**TASK PROMPT:** Using the data below, return the stretch from the line that contains "9. The h gather." through the line that contains "For r = 0, 1", both included, exactly as it stands and nothing beyond it.

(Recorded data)
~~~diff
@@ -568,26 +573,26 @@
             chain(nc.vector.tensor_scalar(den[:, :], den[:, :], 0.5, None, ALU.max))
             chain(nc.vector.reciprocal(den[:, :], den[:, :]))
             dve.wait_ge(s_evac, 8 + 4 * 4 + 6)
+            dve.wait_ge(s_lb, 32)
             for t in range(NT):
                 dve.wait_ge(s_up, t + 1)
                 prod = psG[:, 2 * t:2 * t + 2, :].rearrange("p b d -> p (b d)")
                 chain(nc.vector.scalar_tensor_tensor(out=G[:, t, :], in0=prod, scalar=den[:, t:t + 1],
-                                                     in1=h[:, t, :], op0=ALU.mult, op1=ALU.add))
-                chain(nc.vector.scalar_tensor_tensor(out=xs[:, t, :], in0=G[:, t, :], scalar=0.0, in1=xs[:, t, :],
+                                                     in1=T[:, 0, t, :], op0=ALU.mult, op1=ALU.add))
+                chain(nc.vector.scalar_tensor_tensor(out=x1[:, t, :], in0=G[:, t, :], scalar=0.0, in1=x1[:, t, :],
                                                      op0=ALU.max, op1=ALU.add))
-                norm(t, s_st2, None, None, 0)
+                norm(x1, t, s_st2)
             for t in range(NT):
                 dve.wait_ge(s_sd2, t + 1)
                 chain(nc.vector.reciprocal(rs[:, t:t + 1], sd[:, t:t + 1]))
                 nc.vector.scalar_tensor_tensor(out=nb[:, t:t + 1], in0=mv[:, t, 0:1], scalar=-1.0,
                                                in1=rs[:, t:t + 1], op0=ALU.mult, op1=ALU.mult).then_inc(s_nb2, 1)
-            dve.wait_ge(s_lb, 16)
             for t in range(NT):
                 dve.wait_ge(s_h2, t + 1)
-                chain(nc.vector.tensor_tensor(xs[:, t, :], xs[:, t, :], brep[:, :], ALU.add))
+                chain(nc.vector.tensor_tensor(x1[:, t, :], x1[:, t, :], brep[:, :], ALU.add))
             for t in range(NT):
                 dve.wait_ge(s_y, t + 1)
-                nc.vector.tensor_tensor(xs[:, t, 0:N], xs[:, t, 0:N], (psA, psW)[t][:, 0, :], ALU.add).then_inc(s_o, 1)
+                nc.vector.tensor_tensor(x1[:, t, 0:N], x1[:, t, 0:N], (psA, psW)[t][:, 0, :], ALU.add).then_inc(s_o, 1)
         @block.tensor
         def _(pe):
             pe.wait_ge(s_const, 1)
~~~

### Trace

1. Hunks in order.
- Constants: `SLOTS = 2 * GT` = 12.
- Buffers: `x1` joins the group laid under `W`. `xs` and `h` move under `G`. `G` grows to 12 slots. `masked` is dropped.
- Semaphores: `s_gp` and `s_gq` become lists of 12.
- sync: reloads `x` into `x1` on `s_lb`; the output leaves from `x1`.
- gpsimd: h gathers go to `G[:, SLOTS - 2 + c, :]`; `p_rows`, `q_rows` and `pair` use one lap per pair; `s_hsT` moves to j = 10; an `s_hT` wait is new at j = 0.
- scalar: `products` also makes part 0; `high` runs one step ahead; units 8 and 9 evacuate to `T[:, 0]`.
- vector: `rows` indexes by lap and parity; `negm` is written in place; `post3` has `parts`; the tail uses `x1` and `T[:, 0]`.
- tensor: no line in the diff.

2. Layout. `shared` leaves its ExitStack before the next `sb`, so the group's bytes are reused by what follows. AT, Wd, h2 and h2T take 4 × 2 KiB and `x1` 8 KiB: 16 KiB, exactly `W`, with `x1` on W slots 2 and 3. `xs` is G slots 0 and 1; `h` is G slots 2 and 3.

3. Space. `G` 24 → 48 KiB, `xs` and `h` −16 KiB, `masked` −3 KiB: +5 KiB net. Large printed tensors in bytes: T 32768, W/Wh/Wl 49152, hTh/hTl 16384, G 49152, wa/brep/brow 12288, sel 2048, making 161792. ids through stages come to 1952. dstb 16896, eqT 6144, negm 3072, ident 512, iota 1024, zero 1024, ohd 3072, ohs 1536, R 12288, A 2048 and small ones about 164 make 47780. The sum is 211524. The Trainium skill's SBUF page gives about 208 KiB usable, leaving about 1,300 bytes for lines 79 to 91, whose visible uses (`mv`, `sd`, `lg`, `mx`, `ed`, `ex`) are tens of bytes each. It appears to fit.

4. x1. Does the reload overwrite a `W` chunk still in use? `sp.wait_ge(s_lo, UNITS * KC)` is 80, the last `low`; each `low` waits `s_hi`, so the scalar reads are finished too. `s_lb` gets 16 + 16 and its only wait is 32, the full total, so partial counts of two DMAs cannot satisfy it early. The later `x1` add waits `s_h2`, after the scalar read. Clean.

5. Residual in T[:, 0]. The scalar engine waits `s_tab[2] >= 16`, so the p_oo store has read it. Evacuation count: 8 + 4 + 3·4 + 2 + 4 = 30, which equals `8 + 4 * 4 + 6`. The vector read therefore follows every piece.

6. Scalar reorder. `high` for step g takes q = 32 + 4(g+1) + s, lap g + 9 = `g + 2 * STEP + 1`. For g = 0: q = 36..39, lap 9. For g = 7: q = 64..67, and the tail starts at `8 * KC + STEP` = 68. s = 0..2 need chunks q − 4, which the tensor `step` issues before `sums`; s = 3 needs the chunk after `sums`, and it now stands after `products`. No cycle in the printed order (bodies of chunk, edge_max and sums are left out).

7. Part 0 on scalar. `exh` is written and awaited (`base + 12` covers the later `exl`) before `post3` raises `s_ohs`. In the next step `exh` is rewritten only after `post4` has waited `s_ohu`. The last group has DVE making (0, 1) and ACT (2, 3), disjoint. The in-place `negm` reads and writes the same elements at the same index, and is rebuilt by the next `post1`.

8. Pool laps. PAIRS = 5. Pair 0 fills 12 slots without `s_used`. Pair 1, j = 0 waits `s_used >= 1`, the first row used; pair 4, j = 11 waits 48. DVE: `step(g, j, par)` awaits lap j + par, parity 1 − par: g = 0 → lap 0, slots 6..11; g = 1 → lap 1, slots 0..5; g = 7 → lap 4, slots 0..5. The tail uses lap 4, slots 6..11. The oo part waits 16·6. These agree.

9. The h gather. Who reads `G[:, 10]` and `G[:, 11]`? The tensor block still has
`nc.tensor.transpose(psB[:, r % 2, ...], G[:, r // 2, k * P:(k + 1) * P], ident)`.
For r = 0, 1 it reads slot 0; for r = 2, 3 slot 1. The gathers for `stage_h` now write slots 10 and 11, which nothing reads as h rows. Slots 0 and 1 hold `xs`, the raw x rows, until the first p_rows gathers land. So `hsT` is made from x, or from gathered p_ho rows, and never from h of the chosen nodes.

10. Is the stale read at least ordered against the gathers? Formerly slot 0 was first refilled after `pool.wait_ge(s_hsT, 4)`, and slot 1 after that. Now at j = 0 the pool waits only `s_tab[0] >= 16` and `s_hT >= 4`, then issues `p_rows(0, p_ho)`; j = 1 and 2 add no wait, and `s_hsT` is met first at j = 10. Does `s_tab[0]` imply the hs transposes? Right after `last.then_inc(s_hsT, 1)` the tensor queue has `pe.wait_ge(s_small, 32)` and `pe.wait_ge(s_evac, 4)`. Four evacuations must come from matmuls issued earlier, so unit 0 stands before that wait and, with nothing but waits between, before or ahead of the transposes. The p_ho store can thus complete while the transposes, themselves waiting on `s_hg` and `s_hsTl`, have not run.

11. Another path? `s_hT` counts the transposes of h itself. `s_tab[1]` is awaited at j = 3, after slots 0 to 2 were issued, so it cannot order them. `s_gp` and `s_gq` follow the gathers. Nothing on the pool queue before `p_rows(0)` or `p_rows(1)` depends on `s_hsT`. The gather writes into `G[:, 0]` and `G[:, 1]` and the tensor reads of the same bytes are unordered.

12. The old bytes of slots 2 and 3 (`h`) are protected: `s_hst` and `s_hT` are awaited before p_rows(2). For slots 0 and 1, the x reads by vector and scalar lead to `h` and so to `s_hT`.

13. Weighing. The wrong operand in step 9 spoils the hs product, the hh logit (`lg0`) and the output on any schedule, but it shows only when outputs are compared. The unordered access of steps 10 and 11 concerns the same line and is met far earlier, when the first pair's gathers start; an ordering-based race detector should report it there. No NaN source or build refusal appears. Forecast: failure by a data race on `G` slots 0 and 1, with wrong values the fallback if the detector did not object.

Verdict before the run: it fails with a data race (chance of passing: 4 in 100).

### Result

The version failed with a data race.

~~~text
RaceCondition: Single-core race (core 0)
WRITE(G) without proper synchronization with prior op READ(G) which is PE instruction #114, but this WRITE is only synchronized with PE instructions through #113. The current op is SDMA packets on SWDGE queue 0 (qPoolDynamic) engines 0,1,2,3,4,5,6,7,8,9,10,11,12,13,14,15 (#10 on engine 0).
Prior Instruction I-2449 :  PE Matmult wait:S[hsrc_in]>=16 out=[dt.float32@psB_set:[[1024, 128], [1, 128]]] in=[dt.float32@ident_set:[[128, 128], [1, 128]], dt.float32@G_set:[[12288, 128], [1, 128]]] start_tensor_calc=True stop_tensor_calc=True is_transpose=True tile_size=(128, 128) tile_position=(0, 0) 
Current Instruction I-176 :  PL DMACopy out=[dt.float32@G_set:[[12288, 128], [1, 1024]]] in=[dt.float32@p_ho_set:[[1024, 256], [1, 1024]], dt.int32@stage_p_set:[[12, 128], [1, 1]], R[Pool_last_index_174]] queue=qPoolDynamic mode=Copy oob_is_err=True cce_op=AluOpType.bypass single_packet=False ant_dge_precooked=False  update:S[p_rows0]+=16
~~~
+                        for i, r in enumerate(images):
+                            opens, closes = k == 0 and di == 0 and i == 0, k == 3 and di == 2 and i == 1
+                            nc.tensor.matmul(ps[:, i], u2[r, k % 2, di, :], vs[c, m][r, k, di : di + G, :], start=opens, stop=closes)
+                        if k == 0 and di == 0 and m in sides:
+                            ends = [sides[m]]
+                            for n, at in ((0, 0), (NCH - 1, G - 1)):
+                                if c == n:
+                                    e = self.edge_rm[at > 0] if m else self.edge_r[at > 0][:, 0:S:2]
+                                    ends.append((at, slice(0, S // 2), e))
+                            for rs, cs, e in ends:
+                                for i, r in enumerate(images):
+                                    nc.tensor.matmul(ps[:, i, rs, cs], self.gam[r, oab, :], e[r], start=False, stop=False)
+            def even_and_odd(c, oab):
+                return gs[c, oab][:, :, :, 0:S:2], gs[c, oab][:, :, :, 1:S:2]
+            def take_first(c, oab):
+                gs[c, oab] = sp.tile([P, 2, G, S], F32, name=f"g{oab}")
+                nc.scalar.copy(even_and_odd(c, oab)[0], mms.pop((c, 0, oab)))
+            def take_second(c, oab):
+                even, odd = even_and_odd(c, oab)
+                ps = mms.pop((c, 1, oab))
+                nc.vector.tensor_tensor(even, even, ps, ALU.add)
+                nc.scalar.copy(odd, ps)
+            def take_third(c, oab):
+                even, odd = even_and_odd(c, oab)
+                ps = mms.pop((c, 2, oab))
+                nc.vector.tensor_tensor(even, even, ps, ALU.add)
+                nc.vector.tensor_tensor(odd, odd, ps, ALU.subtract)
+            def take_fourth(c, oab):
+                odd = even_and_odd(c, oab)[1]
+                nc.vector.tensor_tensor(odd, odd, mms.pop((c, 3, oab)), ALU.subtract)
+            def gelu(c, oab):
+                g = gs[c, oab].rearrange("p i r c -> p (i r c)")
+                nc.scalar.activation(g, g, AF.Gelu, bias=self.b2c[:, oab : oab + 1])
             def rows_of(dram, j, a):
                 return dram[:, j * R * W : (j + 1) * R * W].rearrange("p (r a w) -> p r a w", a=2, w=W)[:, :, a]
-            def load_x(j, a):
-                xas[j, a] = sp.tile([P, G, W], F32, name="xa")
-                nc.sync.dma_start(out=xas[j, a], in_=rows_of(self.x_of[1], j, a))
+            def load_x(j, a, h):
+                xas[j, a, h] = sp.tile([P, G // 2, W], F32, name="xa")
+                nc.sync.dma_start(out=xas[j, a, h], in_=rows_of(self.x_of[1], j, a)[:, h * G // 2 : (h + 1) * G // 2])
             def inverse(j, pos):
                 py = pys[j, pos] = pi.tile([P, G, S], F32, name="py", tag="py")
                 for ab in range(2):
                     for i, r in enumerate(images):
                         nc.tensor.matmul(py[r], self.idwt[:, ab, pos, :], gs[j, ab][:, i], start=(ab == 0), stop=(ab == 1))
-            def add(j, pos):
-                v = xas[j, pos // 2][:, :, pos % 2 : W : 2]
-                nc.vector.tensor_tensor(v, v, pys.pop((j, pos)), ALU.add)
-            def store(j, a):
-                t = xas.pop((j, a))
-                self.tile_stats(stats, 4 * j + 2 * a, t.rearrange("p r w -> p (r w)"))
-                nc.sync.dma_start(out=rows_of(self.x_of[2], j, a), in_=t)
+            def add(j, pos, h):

**YOUR RESPONSE:**
9. The h gather. Who reads `G[:, 10]` and `G[:, 11]`? The tensor block still has
`nc.tensor.transpose(psB[:, r % 2, ...], G[:, r // 2, k * P:(k + 1) * P], ident)`.
For r = 0, 1 it reads slot 0; for r = 2, 3 slot 1. The gathers for `stage_h` now write slots 10 and 11, which nothing reads as h rows. Slots 0 and 1 hold `xs`, the raw x rows, until the first p_rows gathers land. So `hsT` is made from x, or from gathered p_ho rows, and never from h of the chosen nodes.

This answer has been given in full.